How nice. "So there's no chance they followed through on their fantasies?"

"Exactly. It was like they felt guilty because they were wishing for someone to die and then it happened. You know what that would be like. You'd feel guilty, responsible. Anybody would."

I considered her argument before I said, "That's a luxurious position for you to have, Naomi."

"What do you mean?"

"I'm thinking of the Klebolds and the Harrises. Over the months before that day at the high school, they probably made the same kinds of judgments about their children. Saw two here, and saw two there, but never allowed themselves to believe that the sum added up to four."

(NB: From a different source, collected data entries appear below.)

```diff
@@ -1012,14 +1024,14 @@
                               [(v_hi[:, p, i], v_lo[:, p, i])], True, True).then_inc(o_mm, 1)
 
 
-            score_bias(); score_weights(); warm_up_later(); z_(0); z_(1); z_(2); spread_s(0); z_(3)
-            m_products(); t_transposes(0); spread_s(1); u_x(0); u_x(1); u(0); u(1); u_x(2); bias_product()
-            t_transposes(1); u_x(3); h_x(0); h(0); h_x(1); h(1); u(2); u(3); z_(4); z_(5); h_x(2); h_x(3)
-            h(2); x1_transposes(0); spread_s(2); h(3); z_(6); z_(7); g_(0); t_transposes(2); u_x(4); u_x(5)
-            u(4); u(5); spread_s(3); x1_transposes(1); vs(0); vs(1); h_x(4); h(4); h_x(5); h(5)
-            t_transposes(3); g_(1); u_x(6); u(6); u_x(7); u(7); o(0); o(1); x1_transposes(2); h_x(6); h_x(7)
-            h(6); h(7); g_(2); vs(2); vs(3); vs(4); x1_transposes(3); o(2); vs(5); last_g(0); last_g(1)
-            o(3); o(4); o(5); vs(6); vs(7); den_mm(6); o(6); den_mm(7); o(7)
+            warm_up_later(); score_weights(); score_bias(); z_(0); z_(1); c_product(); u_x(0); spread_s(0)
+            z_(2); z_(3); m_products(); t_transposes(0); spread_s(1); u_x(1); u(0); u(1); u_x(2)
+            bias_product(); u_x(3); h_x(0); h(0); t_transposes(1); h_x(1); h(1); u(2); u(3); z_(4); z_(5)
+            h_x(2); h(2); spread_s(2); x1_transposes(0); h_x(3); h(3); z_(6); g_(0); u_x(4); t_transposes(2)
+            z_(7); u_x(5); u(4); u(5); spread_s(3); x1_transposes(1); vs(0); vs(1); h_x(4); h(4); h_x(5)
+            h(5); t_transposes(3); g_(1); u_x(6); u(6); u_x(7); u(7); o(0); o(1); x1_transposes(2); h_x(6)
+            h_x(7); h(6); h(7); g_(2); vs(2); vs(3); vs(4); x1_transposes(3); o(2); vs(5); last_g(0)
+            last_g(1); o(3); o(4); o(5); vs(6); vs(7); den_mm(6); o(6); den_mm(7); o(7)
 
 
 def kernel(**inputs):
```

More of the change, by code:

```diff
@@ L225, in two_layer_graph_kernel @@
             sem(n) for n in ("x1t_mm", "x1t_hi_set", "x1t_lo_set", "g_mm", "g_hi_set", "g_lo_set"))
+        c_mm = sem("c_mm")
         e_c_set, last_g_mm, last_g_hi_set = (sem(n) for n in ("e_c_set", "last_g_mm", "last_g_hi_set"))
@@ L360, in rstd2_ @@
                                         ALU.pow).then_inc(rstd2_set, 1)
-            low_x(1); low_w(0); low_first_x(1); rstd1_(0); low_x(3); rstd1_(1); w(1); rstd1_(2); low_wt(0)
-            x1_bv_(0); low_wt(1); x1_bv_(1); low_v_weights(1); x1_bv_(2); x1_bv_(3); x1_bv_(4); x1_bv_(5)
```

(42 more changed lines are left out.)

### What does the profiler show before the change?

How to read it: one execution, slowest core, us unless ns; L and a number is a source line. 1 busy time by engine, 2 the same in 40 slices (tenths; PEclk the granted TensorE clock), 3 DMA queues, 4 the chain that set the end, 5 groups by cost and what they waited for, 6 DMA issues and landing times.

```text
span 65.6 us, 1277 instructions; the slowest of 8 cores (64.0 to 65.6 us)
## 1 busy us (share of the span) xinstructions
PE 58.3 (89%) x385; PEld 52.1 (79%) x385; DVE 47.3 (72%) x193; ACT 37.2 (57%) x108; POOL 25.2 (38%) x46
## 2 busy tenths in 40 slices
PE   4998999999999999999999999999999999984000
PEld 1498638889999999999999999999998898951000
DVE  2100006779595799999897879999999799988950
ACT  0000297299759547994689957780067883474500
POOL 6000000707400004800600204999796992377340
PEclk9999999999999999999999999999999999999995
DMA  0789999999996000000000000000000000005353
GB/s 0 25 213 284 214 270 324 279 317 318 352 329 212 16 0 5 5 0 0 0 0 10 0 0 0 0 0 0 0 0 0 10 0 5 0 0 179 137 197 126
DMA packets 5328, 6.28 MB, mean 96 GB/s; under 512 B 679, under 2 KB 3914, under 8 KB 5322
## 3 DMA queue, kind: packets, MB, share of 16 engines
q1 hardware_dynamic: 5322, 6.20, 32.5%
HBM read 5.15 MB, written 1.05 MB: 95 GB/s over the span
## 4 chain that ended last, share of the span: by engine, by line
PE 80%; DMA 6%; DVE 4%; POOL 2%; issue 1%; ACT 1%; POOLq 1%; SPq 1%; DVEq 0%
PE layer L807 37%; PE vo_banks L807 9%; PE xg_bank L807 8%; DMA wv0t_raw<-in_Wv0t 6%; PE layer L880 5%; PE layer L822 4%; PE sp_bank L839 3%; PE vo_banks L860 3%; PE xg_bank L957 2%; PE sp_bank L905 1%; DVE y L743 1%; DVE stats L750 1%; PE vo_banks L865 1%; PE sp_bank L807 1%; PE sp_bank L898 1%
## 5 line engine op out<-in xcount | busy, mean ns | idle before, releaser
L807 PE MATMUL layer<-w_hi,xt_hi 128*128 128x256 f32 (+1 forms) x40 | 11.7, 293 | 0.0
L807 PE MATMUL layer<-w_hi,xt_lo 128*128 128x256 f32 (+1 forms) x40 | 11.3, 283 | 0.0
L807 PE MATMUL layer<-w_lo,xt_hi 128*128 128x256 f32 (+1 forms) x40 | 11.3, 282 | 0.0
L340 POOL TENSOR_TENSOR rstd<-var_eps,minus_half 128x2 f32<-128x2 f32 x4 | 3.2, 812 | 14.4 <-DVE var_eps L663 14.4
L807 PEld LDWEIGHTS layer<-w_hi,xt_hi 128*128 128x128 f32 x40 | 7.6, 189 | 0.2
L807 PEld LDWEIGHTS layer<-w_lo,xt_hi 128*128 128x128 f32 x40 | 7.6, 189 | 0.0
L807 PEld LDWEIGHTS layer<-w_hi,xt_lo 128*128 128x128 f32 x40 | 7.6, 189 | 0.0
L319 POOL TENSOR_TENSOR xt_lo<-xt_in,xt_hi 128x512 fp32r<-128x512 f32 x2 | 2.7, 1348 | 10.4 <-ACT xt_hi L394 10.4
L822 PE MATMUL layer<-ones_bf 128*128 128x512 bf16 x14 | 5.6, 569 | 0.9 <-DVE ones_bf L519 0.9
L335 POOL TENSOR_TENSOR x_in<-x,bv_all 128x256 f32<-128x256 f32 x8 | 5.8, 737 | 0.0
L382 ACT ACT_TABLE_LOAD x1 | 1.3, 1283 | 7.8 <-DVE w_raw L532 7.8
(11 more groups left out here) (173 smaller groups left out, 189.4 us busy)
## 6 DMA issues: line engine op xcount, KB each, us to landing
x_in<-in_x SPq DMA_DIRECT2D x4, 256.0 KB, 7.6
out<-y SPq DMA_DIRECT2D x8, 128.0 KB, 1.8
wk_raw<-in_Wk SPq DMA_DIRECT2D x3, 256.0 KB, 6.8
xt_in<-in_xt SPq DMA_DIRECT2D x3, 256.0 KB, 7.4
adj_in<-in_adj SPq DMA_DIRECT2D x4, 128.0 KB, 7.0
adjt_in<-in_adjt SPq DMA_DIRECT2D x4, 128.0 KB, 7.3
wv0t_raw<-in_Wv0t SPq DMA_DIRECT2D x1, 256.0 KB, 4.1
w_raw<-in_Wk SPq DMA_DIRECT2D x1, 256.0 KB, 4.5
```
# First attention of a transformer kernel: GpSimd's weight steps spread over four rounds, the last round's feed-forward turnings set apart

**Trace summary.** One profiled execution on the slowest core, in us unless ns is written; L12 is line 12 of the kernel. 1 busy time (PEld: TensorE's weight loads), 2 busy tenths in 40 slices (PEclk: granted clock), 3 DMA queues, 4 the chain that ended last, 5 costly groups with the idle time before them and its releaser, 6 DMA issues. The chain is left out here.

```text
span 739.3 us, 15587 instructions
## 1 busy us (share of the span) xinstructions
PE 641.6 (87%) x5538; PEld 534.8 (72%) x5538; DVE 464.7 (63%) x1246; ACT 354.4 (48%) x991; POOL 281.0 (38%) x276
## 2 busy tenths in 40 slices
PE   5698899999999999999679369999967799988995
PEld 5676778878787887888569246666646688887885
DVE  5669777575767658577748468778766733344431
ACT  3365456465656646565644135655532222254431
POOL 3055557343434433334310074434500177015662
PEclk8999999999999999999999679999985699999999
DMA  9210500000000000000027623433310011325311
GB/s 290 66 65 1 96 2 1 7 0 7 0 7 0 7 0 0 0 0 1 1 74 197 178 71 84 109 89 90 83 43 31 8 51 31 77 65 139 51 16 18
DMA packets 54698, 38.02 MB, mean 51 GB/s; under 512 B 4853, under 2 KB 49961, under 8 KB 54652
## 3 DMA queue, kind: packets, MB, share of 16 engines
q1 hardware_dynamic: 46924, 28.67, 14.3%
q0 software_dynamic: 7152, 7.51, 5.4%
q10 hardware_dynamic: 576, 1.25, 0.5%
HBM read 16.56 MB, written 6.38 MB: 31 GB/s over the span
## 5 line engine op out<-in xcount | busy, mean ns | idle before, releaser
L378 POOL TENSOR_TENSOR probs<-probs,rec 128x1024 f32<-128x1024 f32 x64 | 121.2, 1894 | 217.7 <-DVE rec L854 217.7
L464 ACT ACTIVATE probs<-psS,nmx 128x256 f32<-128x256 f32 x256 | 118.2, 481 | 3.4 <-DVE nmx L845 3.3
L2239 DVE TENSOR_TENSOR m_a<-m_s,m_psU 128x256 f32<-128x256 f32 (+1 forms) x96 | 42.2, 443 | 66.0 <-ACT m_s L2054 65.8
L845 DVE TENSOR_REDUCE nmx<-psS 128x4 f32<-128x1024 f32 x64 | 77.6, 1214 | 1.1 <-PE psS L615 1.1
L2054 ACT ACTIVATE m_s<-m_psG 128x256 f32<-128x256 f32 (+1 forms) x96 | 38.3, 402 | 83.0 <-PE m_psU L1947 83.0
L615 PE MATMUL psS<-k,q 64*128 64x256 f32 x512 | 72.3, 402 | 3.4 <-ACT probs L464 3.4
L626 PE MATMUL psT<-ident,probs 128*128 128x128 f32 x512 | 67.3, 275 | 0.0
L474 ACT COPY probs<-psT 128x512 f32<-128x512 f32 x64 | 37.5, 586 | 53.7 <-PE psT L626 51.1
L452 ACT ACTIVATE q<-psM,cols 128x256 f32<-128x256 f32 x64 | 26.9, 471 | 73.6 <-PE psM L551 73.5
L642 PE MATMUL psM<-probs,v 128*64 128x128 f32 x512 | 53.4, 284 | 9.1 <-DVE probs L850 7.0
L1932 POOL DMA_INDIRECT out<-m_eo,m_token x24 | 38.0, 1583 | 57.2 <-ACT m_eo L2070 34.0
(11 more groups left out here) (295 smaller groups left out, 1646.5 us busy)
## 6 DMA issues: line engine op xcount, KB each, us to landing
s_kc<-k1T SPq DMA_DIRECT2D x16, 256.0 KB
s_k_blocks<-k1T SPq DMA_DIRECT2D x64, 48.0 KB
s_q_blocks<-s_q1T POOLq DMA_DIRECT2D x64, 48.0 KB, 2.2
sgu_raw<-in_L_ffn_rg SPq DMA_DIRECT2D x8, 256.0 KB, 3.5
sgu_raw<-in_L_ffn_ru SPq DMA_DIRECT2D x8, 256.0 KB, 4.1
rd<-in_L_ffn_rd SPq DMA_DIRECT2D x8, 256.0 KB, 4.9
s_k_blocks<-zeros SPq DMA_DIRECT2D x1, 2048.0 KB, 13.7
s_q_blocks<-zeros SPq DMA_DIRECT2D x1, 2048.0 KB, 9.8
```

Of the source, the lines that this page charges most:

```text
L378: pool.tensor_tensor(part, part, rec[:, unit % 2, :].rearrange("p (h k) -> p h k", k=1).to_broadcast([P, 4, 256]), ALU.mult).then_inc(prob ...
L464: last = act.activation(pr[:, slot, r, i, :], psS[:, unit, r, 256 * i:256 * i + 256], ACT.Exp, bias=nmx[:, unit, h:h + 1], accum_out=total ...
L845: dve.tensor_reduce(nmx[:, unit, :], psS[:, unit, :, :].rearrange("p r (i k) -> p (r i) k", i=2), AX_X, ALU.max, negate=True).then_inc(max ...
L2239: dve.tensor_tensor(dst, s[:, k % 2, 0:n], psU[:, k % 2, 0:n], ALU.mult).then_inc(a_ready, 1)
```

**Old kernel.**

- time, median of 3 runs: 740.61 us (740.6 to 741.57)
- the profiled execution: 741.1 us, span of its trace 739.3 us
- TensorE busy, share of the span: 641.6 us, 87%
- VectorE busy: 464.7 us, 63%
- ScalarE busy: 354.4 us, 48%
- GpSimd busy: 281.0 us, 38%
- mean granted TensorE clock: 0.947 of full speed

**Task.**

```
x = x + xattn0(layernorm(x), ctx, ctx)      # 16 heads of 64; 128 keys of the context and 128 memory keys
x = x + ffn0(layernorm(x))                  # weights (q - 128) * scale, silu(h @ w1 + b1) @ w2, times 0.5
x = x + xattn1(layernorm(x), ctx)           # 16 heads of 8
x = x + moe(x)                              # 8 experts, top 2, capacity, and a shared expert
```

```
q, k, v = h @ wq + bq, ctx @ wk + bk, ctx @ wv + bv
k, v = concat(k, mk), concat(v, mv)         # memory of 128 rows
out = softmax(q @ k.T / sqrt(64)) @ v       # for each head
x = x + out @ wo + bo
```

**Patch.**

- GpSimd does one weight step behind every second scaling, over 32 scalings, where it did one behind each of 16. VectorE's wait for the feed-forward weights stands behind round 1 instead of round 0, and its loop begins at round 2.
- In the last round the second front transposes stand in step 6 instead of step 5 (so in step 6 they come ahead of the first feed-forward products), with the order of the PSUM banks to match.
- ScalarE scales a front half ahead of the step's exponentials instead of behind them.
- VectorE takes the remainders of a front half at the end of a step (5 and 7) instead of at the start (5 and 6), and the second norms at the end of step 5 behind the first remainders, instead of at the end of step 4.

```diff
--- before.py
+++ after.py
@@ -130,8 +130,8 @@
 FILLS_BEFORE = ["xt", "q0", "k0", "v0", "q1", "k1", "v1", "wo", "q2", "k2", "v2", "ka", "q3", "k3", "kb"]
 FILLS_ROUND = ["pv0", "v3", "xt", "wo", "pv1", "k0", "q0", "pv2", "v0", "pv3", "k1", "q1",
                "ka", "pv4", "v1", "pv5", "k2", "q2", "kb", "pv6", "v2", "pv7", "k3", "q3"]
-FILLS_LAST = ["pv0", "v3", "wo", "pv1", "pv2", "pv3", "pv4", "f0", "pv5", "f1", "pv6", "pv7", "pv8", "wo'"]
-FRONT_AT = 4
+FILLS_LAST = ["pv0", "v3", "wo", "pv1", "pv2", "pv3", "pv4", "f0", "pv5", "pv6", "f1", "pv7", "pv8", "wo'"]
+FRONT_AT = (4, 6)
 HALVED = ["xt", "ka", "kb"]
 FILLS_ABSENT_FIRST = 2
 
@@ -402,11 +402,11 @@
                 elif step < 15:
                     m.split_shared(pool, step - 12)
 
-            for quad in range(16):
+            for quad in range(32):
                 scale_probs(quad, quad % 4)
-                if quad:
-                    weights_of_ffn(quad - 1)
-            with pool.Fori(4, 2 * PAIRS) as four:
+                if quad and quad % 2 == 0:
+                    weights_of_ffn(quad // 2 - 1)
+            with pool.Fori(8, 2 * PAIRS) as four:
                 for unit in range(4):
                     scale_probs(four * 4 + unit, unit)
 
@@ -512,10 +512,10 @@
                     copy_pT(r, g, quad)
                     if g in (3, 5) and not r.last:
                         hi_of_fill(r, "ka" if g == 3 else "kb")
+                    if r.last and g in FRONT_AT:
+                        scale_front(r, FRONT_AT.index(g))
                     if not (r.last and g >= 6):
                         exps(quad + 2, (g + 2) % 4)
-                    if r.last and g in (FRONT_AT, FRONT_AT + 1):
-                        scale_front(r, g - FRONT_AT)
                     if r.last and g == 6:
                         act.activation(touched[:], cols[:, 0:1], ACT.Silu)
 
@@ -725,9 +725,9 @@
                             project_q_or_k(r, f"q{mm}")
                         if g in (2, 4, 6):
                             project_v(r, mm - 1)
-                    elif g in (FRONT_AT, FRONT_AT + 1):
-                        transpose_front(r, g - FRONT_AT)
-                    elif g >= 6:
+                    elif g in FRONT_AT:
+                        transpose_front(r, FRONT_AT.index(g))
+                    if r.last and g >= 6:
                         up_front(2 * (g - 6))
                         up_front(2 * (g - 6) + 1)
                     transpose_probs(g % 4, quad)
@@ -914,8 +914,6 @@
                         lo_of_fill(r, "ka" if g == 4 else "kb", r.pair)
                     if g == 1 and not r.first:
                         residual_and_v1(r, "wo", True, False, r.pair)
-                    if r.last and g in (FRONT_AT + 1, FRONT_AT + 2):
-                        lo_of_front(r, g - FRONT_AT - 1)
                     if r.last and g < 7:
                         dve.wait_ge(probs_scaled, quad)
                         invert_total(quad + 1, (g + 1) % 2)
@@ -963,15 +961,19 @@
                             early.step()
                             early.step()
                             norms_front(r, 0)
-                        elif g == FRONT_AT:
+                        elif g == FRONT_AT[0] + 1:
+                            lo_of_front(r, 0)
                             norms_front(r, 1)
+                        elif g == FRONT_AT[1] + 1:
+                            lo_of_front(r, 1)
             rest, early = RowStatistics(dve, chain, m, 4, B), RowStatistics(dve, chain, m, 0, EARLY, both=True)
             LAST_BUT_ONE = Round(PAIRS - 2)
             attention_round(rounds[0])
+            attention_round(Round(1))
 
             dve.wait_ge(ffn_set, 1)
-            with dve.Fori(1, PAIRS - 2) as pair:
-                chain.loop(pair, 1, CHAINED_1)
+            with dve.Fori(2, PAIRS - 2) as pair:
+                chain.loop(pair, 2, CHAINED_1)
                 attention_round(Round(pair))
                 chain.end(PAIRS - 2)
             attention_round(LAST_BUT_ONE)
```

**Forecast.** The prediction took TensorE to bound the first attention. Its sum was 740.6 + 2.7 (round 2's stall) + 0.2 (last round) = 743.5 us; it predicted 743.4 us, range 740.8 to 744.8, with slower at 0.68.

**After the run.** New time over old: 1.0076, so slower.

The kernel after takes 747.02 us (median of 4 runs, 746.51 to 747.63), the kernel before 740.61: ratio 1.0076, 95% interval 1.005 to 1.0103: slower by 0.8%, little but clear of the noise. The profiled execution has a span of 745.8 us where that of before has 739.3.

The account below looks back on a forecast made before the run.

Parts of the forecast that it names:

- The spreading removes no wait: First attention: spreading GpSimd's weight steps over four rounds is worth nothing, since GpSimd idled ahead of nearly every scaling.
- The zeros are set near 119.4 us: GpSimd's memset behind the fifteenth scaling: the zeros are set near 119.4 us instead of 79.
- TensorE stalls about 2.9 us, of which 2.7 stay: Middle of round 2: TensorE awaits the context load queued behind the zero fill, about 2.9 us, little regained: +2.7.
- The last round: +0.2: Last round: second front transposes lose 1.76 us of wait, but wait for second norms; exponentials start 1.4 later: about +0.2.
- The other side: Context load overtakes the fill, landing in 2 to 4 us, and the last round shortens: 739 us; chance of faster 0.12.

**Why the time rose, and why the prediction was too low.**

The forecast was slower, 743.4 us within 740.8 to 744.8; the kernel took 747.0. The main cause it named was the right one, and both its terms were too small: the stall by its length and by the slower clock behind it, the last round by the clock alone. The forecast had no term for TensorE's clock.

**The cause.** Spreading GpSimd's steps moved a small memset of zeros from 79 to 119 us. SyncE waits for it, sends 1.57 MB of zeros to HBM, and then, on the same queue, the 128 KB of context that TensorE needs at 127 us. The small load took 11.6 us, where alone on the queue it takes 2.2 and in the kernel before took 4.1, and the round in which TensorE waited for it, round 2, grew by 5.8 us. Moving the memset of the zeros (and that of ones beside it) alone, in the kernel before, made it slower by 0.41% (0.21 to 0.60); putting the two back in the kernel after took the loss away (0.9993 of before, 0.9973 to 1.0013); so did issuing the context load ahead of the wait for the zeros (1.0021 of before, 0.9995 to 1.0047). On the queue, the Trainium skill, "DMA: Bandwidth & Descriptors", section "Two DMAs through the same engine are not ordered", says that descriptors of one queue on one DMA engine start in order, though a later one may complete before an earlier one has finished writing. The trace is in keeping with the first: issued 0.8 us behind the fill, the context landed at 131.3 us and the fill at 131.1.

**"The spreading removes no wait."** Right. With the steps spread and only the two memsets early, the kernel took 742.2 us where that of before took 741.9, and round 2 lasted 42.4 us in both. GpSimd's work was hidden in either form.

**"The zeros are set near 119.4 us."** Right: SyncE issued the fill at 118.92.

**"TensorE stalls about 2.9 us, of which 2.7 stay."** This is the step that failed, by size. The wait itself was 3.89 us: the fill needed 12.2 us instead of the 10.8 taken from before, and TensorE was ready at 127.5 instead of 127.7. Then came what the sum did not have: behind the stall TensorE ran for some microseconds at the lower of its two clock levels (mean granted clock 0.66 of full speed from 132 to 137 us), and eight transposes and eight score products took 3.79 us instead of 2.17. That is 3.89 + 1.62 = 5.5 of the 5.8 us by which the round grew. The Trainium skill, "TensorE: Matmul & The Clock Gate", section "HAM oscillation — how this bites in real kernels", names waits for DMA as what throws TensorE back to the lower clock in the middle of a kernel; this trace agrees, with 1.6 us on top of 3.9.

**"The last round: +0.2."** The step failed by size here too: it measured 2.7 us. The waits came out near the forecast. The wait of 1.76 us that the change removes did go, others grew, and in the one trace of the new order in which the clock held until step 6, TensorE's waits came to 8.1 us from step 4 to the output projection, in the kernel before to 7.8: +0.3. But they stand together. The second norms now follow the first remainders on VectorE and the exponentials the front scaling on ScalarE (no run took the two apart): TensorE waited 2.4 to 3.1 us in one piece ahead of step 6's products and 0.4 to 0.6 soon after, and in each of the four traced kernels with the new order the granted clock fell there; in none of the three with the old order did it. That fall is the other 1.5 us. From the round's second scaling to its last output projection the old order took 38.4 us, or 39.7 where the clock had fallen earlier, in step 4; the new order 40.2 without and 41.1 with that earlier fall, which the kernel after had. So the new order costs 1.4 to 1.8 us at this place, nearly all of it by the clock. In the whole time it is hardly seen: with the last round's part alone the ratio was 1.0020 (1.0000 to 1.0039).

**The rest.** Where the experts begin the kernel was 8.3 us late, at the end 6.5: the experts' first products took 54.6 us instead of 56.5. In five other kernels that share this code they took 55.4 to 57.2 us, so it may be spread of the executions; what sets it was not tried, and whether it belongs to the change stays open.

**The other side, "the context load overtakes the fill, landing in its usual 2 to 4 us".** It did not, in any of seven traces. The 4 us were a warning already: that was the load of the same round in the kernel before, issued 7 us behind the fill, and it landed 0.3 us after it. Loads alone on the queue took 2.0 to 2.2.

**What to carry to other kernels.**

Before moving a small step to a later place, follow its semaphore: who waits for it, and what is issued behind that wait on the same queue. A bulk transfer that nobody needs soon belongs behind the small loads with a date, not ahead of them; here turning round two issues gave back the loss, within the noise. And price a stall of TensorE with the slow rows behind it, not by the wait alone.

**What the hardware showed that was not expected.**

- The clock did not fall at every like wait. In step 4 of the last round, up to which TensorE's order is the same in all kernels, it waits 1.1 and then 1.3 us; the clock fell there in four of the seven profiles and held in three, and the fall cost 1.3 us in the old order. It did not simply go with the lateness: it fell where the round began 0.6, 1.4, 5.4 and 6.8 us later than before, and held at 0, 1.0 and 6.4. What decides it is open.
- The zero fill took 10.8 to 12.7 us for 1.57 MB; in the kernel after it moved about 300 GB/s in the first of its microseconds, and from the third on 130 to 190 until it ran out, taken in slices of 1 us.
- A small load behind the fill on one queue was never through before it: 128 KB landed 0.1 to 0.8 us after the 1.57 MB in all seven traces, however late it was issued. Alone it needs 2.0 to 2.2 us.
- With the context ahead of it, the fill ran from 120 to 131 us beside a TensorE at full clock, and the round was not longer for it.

She sputtered as though she couldn't wait to respond to my words. "And, you know what? A thousand other parents-mothers like me-have done the exact same thing. We've seen things and never told the police. And our children never ended up doing a thing wrong. Not a thing. None of them. Two and two never added up. Ever. I thought you would understand."

"Understand what?"

"What it's like for parents. Aren't you a parent? Can you believe that your child is evil? Do you know how hard it is to cross that line?"

I looked down at Grace, asleep in my arms. No, I couldn't believe that my child was evil. Would ever be evil.

Not a chance.

"Not necessarily evil," I said, "but what about flawed? Troubled?" I added a bonus rationalization for Naomi's benefit. "Or what if the child is influenced by the wrong people? That happens."